Exercise description: The lines below starting at the line containing "emit(b[q][0] - 6, 1, c_cut, c)" and ending at the line containing "counts stay open." are to be repeated exactly, with both ends kept and nothing else added.

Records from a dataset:
- - - - -

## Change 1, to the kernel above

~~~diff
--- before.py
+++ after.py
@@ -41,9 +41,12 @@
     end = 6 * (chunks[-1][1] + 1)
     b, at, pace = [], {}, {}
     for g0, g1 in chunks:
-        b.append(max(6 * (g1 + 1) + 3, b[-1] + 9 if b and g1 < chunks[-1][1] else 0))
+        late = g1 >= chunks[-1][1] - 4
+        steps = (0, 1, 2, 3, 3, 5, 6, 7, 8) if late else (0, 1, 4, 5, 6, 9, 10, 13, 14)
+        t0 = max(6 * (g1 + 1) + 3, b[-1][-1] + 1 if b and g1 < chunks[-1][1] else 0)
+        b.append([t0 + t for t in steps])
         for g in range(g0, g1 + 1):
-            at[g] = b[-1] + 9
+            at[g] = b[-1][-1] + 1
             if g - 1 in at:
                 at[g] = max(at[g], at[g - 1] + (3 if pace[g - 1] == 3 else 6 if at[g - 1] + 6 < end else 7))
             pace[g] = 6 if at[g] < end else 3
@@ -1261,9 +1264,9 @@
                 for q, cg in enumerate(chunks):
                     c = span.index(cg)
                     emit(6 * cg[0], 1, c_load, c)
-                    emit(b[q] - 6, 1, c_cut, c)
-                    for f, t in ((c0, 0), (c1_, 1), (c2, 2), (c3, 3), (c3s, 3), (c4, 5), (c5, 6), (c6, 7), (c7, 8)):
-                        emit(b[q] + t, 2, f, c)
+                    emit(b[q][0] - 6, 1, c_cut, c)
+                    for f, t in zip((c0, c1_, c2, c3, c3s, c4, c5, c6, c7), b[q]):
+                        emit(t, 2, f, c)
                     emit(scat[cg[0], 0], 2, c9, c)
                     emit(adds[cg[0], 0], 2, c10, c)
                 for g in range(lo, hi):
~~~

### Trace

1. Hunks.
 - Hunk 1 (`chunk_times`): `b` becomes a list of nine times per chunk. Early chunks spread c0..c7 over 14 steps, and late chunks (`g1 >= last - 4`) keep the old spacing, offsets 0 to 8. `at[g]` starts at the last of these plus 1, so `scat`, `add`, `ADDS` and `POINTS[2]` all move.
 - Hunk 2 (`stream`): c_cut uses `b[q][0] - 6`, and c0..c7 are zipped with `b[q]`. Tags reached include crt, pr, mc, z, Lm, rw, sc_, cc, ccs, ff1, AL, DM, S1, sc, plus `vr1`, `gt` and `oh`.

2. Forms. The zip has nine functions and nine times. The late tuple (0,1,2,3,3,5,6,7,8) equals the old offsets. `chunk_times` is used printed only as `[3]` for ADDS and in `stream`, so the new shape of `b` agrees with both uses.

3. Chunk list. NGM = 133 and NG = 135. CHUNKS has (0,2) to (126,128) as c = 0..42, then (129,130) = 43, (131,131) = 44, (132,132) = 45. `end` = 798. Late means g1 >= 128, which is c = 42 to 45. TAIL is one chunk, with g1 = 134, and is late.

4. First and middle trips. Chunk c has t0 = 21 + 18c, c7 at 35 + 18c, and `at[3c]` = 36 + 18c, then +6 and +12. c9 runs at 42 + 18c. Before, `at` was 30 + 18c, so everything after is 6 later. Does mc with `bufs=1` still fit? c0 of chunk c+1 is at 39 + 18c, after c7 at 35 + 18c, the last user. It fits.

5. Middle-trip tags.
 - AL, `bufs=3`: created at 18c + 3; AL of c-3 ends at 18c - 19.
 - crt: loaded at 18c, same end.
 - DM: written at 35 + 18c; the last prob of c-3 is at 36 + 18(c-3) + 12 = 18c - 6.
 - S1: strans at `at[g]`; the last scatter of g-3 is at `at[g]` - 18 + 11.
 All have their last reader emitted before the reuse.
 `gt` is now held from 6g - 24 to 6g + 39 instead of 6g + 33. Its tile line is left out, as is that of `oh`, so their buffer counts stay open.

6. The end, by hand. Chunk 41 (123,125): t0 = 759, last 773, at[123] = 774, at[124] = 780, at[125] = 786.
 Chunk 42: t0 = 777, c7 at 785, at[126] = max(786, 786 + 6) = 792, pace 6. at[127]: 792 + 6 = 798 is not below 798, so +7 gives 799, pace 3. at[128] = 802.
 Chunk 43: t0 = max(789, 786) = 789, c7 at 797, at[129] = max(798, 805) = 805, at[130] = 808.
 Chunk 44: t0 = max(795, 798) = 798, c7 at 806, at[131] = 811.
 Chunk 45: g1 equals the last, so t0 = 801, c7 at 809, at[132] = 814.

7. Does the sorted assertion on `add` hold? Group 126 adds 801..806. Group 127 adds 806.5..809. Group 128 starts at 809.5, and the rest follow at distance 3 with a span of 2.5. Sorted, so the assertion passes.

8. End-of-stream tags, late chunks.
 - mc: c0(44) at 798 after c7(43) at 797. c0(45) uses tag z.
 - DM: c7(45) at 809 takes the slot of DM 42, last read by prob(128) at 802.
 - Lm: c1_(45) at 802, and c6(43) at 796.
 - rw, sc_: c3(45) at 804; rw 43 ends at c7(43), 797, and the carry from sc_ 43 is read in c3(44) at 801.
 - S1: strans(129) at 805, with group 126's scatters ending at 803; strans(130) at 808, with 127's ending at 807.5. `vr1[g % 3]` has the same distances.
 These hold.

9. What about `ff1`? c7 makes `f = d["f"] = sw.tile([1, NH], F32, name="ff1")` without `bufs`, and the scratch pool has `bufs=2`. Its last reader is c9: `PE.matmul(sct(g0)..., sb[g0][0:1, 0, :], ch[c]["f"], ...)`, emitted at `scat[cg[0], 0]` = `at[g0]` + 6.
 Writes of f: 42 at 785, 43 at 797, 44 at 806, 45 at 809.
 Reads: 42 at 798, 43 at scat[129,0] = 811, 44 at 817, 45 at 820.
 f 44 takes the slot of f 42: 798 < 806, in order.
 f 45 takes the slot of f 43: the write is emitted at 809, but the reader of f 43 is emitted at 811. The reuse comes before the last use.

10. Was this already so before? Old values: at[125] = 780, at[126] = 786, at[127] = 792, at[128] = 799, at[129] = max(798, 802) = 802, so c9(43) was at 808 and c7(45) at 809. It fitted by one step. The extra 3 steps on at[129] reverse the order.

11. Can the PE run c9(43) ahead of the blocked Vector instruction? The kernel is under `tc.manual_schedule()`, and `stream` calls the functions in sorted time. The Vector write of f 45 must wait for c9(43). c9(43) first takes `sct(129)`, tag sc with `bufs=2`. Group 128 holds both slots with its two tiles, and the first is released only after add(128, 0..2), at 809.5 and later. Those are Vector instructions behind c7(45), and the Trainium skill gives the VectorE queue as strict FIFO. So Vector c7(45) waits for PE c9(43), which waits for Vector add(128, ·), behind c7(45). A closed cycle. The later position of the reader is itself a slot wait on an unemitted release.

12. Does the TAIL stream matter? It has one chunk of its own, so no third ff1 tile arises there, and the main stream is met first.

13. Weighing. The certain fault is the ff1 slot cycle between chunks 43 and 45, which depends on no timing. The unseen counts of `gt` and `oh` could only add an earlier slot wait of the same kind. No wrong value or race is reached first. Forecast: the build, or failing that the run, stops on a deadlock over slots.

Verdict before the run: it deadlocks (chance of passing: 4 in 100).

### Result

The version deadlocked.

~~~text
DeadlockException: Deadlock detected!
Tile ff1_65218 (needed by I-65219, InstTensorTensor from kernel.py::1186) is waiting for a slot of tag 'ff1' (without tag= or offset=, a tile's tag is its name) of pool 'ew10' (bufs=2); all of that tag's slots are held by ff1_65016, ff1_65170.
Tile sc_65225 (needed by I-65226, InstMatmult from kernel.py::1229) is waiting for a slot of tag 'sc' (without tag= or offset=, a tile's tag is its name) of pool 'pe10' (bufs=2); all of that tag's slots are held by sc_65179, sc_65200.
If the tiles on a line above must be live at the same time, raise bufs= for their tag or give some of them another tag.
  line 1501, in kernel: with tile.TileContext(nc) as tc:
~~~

- - - - -

Task output:
+                    emit(b[q][0] - 6, 1, c_cut, c)
+                    for f, t in zip((c0, c1_, c2, c3, c3s, c4, c5, c6, c7), b[q]):
+                        emit(t, 2, f, c)
                     emit(scat[cg[0], 0], 2, c9, c)
                     emit(adds[cg[0], 0], 2, c10, c)
                 for g in range(lo, hi):
~~~

### Trace

1. Hunks.
 - Hunk 1 (`chunk_times`): `b` becomes a list of nine times per chunk. Early chunks spread c0..c7 over 14 steps, and late chunks (`g1 >= last - 4`) keep the old spacing, offsets 0 to 8. `at[g]` starts at the last of these plus 1, so `scat`, `add`, `ADDS` and `POINTS[2]` all move.
 - Hunk 2 (`stream`): c_cut uses `b[q][0] - 6`, and c0..c7 are zipped with `b[q]`. Tags reached include crt, pr, mc, z, Lm, rw, sc_, cc, ccs, ff1, AL, DM, S1, sc, plus `vr1`, `gt` and `oh`.

2. Forms. The zip has nine functions and nine times. The late tuple (0,1,2,3,3,5,6,7,8) equals the old offsets. `chunk_times` is used printed only as `[3]` for ADDS and in `stream`, so the new shape of `b` agrees with both uses.

3. Chunk list. NGM = 133 and NG = 135. CHUNKS has (0,2) to (126,128) as c = 0..42, then (129,130) = 43, (131,131) = 44, (132,132) = 45. `end` = 798. Late means g1 >= 128, which is c = 42 to 45. TAIL is one chunk, with g1 = 134, and is late.

4. First and middle trips. Chunk c has t0 = 21 + 18c, c7 at 35 + 18c, and `at[3c]` = 36 + 18c, then +6 and +12. c9 runs at 42 + 18c. Before, `at` was 30 + 18c, so everything after is 6 later. Does mc with `bufs=1` still fit? c0 of chunk c+1 is at 39 + 18c, after c7 at 35 + 18c, the last user. It fits.

5. Middle-trip tags.
 - AL, `bufs=3`: created at 18c + 3; AL of c-3 ends at 18c - 19.
 - crt: loaded at 18c, same end.
 - DM: written at 35 + 18c; the last prob of c-3 is at 36 + 18(c-3) + 12 = 18c - 6.
 - S1: strans at `at[g]`; the last scatter of g-3 is at `at[g]` - 18 + 11.
 All have their last reader emitted before the reuse.
 `gt` is now held from 6g - 24 to 6g + 39 instead of 6g + 33. Its tile line is left out, as is that of `oh`, so their buffer counts stay open.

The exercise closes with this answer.